Thinking about being in the right mindset to slyly flirt with H tomorrow evening when we go to dinner............First of all, I gave H the option of meeting him at restaurant or having him pick me up. He offered to pick me up at the house. Secondly, when I accepted H's invitation to dinner, I declined the first date he offered (told him I had prior plans) but was available tomorrow. I also said that he should surprise me with the restaurant he chooses,....that surprises are GOOD. Finally, last time I spent an evening with H was about 3 1/2 weeks ago.

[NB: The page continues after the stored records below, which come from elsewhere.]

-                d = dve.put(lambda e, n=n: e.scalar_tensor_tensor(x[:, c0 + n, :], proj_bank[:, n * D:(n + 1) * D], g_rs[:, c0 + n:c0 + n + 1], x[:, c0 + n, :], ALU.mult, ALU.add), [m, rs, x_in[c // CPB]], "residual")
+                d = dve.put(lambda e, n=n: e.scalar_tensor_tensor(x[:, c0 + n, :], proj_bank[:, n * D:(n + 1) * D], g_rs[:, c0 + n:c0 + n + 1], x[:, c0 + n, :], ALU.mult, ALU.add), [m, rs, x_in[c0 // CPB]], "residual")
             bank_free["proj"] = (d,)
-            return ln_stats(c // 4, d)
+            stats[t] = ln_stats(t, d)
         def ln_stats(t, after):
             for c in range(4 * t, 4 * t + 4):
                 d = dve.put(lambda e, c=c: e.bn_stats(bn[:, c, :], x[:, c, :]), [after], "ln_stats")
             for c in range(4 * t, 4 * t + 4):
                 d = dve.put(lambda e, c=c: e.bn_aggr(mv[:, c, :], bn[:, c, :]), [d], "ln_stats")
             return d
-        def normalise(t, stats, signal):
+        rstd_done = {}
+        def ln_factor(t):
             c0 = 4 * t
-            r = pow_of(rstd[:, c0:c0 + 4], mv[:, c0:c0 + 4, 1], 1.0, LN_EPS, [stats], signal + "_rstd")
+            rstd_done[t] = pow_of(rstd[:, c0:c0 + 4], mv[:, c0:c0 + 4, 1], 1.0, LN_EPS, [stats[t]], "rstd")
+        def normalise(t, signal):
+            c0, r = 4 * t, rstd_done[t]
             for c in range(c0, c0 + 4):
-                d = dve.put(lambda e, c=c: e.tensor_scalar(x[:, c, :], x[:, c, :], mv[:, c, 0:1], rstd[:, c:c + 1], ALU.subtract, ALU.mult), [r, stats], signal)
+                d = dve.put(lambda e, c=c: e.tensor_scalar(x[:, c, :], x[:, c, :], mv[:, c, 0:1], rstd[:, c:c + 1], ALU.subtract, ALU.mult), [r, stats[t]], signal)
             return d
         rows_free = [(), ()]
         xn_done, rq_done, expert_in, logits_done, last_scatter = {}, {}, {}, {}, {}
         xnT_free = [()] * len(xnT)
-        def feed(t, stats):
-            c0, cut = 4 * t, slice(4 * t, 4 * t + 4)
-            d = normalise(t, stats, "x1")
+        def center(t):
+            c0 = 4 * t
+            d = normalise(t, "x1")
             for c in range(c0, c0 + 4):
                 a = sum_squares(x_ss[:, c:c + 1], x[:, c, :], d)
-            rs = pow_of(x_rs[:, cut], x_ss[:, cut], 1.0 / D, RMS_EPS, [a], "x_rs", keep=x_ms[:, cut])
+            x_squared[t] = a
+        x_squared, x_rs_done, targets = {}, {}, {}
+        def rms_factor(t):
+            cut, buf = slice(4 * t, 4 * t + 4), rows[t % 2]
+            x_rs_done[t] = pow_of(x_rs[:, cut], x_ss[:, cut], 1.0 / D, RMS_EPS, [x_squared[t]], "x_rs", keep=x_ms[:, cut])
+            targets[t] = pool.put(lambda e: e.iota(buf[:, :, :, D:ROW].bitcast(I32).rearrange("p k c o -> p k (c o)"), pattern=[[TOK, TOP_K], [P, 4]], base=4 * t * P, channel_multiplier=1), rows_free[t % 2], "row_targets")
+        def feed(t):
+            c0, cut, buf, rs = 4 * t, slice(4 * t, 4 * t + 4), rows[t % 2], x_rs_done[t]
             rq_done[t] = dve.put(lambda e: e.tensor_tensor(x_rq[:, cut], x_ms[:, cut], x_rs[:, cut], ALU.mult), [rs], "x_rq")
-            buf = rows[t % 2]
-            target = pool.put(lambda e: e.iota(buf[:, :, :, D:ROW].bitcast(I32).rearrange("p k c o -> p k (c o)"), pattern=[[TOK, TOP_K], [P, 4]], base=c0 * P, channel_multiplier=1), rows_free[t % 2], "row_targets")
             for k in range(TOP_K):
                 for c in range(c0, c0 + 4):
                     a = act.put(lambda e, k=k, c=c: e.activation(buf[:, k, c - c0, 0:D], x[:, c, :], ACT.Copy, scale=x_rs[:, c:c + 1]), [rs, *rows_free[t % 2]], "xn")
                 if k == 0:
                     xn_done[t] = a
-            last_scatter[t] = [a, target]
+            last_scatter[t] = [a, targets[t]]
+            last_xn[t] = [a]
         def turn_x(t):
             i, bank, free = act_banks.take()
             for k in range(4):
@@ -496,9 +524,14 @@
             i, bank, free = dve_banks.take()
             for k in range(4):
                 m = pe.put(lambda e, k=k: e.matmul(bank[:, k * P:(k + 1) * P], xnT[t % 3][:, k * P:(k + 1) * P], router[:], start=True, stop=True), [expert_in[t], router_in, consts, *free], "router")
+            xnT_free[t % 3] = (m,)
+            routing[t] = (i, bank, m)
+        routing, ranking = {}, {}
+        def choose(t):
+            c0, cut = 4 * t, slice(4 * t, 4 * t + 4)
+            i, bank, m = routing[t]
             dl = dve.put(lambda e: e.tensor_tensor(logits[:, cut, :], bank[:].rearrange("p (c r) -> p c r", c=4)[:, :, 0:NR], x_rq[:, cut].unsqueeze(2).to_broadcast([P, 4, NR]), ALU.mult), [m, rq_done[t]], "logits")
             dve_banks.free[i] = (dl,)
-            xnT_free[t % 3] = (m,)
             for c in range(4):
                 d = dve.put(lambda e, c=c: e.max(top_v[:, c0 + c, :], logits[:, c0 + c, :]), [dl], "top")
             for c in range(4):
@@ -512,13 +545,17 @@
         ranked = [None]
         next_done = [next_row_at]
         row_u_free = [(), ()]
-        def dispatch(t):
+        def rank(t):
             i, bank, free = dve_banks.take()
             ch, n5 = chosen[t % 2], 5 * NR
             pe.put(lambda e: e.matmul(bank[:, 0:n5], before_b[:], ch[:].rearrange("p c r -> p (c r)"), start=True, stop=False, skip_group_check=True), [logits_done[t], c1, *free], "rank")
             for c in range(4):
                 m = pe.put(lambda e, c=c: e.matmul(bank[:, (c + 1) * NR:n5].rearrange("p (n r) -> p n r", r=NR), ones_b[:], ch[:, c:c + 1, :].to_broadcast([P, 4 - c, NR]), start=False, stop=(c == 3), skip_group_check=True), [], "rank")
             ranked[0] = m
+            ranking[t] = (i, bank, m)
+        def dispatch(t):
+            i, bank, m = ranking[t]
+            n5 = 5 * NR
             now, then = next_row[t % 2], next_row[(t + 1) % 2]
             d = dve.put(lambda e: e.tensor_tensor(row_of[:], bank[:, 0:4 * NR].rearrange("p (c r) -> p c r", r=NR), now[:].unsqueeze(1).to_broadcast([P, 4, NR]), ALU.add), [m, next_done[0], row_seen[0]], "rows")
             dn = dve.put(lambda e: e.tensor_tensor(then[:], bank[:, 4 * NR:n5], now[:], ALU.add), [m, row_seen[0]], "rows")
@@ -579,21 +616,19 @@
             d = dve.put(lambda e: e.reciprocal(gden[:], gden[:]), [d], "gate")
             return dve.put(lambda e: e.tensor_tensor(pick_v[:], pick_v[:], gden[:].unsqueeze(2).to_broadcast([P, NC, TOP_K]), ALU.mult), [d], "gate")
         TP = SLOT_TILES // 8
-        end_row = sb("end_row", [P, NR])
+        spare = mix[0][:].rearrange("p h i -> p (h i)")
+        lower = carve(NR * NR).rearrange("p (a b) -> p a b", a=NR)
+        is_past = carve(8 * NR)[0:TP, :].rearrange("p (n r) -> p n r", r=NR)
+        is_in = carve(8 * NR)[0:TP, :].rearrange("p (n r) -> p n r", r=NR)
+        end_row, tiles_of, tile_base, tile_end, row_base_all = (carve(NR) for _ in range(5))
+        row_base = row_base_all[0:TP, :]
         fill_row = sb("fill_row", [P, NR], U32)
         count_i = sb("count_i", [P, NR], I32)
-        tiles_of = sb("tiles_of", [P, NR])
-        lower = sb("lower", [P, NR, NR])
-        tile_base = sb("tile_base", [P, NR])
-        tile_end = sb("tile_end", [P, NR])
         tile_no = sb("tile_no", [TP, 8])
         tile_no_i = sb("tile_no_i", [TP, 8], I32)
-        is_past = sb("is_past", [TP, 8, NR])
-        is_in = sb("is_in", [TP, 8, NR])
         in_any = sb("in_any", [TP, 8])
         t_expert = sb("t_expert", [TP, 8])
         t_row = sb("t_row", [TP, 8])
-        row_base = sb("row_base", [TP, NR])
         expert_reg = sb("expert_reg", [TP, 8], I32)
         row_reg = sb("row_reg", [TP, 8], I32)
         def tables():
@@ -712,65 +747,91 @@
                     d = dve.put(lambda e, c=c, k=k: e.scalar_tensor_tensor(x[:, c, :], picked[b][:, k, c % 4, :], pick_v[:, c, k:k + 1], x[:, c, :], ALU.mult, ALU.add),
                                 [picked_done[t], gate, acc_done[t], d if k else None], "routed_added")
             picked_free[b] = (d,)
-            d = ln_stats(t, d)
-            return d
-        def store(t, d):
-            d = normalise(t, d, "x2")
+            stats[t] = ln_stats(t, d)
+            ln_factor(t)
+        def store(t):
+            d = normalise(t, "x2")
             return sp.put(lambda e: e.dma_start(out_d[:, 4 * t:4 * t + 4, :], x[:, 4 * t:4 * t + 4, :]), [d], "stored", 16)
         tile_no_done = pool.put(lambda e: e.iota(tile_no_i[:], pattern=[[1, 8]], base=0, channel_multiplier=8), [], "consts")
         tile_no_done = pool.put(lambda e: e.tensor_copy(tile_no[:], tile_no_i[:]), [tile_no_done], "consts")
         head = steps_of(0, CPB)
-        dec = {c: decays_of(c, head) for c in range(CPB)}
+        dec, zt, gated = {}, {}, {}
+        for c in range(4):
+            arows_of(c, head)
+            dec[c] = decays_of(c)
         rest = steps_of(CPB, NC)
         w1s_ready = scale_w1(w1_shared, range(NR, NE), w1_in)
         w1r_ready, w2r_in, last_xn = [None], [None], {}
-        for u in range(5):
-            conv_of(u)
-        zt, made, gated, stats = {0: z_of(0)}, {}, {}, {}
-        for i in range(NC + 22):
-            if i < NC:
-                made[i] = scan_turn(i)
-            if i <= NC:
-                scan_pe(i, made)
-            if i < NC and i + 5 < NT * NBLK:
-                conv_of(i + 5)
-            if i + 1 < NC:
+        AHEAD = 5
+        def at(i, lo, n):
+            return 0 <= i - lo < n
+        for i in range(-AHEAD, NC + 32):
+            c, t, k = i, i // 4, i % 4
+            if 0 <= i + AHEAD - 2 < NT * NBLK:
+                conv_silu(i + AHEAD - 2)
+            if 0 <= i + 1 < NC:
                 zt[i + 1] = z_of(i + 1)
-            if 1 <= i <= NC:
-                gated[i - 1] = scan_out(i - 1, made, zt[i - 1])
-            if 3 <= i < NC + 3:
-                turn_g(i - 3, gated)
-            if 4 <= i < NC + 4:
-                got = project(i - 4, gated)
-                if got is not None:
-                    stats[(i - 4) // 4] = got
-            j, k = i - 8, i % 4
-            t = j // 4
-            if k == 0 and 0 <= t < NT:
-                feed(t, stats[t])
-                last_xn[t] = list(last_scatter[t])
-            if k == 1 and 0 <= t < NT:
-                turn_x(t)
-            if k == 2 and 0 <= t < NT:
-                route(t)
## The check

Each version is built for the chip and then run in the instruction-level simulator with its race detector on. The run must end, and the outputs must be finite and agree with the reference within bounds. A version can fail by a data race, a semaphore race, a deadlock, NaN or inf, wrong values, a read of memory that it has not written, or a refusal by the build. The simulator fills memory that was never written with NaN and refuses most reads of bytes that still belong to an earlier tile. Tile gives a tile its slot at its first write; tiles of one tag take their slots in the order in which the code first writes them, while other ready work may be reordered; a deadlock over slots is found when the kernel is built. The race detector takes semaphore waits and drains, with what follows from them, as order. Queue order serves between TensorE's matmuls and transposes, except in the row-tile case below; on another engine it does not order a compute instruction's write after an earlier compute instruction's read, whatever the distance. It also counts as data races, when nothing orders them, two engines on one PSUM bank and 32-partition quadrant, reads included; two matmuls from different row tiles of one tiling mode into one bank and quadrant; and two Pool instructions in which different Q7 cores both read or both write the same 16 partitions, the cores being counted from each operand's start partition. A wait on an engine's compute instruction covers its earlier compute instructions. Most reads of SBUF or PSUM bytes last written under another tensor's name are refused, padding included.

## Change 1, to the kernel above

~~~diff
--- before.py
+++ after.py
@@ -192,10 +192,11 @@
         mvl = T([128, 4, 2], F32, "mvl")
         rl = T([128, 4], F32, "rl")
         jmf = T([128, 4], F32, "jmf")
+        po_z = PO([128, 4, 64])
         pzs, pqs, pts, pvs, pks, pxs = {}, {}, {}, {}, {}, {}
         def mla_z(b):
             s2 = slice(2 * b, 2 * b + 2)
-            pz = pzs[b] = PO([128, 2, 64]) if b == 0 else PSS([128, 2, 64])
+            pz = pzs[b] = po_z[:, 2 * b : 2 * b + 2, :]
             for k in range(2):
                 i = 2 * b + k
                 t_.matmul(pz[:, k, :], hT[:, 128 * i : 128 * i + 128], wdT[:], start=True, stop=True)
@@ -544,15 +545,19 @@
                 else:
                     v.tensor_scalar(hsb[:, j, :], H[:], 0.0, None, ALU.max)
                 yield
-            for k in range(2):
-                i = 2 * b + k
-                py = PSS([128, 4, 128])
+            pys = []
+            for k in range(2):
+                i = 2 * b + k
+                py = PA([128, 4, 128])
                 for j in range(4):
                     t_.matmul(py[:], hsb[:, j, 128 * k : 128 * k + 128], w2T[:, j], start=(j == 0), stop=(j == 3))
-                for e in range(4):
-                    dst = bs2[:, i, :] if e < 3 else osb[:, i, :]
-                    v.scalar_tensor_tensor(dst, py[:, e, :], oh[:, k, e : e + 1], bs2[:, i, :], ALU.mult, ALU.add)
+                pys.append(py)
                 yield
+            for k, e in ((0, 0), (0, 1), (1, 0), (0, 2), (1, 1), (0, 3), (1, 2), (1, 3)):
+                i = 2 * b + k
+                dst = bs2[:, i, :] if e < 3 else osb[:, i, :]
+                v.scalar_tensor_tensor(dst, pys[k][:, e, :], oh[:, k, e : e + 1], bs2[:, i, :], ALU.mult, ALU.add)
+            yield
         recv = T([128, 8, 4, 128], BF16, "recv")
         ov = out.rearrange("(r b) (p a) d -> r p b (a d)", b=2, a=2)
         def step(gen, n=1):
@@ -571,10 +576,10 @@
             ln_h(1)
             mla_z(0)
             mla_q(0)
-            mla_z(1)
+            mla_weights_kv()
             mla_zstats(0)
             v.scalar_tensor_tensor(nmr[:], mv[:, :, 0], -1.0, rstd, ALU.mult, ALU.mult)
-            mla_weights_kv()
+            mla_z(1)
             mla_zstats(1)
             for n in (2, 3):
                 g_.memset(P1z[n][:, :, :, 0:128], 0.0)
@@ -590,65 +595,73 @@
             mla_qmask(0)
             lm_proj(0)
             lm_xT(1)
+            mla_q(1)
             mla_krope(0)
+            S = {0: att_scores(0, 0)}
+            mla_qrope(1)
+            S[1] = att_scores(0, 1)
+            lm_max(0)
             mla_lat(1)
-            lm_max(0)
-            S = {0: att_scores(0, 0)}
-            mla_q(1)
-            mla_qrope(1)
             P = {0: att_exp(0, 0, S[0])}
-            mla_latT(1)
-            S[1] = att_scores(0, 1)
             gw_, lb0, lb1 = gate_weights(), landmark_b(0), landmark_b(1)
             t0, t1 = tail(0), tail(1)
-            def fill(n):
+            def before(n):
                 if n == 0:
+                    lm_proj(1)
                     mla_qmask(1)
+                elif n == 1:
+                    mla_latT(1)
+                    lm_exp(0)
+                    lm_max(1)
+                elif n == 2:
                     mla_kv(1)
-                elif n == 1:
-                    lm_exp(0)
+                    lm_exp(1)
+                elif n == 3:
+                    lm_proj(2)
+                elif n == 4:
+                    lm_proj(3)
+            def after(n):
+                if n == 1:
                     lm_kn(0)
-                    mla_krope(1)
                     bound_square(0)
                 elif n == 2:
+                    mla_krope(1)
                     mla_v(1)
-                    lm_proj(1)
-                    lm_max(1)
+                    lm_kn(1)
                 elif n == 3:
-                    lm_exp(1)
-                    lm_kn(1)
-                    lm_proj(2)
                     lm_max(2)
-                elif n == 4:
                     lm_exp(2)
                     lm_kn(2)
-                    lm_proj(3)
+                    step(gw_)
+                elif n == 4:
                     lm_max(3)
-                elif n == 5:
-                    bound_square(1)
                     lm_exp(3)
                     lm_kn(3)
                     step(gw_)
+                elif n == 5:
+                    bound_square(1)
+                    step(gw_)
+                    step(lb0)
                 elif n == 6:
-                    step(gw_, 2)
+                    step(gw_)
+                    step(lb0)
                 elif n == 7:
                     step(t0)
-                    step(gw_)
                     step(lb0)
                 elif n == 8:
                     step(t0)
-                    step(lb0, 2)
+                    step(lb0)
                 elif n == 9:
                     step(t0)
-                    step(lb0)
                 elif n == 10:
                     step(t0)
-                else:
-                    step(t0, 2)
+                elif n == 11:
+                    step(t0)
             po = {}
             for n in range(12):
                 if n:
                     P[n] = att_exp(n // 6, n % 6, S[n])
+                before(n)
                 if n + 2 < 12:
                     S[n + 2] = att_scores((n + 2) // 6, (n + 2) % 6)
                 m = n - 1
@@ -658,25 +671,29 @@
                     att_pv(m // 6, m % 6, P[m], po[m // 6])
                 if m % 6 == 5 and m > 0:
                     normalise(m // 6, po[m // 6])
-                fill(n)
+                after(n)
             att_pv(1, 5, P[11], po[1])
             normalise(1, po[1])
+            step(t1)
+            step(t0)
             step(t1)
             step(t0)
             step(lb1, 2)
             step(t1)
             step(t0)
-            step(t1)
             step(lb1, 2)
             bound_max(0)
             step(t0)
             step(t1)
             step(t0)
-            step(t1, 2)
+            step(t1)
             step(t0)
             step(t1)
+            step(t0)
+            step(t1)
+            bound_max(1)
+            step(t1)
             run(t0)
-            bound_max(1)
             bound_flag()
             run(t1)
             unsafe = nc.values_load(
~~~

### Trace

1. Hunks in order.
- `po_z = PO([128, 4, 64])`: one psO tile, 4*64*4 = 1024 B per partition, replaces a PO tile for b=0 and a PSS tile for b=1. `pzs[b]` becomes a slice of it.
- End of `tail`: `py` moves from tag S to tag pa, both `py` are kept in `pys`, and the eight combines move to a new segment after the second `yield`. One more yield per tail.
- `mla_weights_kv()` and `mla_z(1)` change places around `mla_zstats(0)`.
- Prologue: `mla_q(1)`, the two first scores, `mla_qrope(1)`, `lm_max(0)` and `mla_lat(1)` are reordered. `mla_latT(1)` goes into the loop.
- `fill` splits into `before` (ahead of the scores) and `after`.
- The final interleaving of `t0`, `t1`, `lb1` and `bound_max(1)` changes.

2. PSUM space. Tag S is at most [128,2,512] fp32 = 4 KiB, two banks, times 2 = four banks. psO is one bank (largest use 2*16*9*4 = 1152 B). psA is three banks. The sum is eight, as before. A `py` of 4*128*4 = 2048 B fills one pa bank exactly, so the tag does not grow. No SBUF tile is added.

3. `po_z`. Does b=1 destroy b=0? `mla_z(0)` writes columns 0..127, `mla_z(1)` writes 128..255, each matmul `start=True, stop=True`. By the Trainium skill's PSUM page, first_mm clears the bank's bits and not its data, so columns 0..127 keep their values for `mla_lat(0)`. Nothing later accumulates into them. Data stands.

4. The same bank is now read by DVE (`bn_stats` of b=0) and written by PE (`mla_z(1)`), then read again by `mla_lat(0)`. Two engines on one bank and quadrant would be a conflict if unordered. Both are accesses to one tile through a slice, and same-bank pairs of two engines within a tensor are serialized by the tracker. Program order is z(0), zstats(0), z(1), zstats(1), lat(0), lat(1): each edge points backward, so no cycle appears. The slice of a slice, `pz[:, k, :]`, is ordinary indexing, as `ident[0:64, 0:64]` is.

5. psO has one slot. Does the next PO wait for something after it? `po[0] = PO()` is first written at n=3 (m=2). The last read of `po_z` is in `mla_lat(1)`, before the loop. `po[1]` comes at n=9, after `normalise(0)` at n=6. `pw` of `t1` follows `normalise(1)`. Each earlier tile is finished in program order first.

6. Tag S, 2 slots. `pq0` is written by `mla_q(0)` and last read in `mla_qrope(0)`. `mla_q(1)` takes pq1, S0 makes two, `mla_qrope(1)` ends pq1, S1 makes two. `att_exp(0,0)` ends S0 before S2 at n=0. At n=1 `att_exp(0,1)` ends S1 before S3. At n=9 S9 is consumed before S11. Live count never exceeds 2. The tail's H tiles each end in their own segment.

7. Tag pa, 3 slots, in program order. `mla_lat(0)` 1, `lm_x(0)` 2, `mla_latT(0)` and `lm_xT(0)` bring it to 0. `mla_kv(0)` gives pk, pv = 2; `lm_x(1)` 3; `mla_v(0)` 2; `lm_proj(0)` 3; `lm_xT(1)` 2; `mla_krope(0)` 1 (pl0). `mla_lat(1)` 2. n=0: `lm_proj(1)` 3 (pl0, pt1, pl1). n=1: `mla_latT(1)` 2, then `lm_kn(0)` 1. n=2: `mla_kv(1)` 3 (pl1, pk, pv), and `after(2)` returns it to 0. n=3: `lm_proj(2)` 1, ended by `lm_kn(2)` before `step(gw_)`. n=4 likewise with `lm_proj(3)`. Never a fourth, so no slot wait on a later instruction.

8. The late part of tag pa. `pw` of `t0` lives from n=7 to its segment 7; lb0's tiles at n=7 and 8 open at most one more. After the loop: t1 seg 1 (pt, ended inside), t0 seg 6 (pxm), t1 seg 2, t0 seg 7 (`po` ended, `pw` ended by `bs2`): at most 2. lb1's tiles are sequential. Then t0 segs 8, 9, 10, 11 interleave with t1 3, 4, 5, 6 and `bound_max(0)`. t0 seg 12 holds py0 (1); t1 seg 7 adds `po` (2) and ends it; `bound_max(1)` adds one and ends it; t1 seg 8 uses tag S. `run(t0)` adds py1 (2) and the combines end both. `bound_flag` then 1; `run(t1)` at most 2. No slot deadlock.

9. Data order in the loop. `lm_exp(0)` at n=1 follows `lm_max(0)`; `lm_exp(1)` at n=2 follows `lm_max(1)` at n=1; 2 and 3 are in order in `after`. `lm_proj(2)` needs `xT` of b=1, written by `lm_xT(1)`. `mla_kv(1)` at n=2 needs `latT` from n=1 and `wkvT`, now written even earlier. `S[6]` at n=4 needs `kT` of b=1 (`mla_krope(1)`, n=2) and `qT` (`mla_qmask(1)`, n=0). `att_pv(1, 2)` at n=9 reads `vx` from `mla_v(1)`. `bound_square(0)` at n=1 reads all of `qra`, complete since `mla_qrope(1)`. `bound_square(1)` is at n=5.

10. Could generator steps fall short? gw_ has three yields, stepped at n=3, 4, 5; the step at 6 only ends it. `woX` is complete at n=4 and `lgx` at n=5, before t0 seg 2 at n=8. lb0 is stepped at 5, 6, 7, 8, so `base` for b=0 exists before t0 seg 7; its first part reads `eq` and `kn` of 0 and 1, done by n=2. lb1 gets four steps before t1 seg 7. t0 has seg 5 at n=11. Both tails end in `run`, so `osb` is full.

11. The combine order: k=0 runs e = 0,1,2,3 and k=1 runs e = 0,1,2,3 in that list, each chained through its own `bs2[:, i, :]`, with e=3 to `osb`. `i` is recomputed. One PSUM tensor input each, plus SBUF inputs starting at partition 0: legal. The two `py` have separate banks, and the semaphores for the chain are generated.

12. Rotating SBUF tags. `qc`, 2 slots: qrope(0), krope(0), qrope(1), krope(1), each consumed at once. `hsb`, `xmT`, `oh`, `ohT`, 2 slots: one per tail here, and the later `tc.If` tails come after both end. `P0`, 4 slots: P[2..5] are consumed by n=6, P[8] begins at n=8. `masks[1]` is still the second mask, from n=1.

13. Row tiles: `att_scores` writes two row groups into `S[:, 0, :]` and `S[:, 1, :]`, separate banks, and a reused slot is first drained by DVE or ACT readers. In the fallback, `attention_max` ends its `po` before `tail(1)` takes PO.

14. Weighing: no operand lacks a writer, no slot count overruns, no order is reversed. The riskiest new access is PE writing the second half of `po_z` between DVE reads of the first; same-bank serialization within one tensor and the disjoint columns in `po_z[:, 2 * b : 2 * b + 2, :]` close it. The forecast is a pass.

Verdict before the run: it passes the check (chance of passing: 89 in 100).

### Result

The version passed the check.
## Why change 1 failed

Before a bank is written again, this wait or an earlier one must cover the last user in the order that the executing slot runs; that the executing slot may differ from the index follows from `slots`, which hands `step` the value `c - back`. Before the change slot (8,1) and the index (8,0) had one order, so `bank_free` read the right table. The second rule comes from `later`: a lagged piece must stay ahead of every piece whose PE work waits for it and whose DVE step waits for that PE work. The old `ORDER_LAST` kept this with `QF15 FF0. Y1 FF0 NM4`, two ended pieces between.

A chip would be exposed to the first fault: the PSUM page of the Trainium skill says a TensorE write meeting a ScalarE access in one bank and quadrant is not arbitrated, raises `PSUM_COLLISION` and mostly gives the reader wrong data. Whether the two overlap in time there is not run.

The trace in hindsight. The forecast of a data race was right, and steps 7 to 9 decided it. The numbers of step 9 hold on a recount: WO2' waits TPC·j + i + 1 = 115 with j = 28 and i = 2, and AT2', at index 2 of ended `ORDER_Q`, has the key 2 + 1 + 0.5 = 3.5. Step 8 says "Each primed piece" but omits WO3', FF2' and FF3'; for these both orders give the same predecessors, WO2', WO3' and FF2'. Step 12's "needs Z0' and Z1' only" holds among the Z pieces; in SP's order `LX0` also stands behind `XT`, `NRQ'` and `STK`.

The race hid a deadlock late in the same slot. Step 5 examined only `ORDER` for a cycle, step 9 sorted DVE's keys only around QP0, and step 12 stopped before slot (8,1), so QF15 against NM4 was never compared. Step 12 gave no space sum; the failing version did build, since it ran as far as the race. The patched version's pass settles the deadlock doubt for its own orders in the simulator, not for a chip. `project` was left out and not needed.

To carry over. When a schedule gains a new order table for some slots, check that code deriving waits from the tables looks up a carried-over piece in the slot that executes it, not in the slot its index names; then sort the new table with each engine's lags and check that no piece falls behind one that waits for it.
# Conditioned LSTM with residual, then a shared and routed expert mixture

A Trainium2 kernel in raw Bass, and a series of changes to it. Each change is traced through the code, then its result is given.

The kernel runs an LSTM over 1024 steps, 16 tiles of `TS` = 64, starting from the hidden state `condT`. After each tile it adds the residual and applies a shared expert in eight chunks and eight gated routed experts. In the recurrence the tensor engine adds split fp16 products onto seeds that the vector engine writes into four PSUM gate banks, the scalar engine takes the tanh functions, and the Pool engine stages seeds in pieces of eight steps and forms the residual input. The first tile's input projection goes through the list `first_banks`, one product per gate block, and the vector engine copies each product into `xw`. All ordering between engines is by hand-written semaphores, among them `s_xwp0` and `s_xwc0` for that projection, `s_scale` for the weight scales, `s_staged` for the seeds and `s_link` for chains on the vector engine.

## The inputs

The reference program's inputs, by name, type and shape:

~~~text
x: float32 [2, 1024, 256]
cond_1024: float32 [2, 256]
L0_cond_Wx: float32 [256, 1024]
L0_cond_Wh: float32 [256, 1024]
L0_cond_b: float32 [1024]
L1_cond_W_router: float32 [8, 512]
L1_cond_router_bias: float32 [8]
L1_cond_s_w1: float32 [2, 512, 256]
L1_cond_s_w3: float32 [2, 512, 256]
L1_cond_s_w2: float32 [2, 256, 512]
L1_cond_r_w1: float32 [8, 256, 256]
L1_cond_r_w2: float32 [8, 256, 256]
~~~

I was in a playful mood and flirted with him a bit (told him he needed to feel my firm derriere, told him I was having my main drain cleaned out the following day...that a girl needs to have her main drain cleaned out every so often, and played adult Mad Libs with him (I highly recommend this)). We ended the evening in a friendly manner calling back and forth farewells as I walked away from his car. As best I can tell this was just a few days after relationship with OW ended.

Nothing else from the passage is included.